• Work item
Please report how many lines in the records below contain the word "gains", giving only that number.

(Dataset records)
===

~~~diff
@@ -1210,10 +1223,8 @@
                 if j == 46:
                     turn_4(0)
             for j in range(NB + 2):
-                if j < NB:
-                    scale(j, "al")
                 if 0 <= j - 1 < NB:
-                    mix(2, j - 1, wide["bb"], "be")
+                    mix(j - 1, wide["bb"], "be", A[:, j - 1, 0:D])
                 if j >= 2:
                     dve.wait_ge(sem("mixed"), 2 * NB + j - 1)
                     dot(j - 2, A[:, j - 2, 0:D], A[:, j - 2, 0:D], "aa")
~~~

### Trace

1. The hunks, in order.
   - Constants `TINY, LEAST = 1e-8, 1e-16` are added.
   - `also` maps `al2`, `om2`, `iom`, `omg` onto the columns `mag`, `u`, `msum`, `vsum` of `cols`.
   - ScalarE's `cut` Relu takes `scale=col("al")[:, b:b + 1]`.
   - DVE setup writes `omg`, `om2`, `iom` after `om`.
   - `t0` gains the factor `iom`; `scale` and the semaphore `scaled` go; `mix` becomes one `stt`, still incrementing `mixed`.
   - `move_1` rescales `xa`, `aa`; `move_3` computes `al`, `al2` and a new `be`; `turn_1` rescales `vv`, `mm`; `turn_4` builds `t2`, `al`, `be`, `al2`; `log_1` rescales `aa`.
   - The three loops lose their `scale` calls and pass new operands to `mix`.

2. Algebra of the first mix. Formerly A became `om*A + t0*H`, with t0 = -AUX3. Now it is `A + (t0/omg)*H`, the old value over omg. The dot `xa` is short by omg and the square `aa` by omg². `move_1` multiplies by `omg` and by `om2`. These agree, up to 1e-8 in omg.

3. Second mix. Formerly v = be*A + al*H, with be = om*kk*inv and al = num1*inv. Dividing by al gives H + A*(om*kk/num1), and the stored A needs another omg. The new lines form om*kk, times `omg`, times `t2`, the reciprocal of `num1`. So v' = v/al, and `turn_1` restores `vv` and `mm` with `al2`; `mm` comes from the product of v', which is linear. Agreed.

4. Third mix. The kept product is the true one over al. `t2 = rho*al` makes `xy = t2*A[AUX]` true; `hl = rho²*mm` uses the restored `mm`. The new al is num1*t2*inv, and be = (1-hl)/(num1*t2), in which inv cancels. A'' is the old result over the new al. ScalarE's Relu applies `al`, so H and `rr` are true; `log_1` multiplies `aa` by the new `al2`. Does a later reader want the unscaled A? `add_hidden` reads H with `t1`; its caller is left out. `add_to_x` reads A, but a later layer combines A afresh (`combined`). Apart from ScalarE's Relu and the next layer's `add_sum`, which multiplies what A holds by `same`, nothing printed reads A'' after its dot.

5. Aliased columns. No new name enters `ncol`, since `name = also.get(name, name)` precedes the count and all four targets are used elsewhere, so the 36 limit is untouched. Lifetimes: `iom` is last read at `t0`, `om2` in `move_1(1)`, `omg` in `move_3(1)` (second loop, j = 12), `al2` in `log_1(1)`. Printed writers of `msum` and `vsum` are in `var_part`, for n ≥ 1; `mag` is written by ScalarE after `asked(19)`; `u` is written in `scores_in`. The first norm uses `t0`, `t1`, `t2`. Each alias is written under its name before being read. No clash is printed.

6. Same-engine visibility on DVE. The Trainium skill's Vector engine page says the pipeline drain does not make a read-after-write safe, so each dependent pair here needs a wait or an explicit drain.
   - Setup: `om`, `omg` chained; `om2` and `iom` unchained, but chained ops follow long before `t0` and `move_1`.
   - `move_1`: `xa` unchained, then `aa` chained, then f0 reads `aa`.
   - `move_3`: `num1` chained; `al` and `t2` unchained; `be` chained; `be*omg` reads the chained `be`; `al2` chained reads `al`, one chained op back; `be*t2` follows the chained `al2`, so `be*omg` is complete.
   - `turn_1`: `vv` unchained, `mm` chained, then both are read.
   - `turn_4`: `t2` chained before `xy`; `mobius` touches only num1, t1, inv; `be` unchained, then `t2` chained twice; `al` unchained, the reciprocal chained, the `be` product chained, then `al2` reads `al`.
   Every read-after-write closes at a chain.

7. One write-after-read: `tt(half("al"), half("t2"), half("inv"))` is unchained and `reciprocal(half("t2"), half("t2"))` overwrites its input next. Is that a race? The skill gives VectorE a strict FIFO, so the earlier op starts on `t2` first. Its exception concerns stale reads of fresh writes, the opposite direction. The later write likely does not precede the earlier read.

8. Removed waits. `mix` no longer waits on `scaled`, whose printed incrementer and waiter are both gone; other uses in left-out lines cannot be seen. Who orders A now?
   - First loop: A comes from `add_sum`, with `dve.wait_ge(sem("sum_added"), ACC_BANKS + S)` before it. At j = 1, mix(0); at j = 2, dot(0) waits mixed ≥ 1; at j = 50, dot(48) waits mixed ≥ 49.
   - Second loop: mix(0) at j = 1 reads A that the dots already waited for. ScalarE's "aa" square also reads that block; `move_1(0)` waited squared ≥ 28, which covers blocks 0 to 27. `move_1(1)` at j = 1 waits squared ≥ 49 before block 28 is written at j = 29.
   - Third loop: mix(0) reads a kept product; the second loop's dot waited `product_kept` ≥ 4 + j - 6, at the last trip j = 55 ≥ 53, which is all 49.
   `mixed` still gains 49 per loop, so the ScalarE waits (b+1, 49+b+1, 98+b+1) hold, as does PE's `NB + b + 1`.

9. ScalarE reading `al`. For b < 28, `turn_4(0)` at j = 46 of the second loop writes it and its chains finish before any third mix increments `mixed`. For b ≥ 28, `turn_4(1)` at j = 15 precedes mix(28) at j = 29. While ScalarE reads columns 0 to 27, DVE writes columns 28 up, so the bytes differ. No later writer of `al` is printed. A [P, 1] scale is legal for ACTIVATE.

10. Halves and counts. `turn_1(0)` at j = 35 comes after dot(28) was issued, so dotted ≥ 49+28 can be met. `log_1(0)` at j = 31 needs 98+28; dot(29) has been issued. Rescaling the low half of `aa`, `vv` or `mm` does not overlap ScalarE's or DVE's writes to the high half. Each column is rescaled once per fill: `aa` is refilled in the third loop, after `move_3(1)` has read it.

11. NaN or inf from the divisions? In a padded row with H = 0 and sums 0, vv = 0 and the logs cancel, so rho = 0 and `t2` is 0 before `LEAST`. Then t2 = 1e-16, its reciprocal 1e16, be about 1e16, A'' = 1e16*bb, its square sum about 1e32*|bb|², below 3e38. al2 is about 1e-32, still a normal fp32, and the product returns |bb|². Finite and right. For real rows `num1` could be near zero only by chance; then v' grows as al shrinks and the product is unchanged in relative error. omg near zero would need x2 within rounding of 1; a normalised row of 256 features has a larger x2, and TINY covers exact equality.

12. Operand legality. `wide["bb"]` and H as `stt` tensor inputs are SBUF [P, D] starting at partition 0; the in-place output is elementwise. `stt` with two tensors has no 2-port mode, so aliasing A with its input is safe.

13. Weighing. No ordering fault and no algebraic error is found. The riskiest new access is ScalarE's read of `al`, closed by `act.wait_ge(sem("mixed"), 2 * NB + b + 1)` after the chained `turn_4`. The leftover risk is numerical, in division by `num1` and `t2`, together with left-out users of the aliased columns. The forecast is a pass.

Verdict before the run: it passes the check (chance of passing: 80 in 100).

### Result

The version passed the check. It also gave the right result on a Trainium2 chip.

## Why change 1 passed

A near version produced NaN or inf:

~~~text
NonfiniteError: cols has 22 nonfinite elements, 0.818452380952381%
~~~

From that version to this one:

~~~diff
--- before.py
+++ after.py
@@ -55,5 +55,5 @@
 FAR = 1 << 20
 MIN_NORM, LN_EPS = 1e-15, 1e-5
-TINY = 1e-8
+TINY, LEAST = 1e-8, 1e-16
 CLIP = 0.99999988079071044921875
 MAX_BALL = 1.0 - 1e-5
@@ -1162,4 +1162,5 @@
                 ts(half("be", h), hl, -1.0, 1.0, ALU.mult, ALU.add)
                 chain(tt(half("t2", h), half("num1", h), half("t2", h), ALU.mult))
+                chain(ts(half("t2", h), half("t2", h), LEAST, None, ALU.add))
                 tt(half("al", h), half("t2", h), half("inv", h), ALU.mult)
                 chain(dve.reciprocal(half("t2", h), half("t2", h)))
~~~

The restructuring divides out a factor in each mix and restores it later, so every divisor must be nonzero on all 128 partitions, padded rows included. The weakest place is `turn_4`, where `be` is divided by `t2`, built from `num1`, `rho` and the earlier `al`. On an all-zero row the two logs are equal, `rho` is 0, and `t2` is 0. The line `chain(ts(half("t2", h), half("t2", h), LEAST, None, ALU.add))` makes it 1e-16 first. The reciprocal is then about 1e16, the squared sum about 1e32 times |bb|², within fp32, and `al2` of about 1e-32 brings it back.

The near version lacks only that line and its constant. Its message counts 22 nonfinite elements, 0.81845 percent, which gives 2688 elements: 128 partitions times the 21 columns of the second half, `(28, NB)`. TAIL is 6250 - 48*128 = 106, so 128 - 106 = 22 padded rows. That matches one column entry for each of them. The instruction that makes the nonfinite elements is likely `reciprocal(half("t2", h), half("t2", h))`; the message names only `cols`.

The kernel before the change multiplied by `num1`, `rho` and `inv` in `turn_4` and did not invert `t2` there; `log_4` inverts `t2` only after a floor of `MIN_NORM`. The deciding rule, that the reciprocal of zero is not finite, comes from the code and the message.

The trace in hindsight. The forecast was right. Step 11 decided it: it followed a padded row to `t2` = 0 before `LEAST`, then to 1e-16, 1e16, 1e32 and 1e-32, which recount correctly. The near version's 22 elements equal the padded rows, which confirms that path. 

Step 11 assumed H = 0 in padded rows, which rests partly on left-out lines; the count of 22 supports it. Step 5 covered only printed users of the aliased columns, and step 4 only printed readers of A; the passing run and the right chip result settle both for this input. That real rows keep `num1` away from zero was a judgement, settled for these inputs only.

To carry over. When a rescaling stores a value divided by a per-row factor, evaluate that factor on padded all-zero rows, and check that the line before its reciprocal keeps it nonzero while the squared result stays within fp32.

===

• Task result
2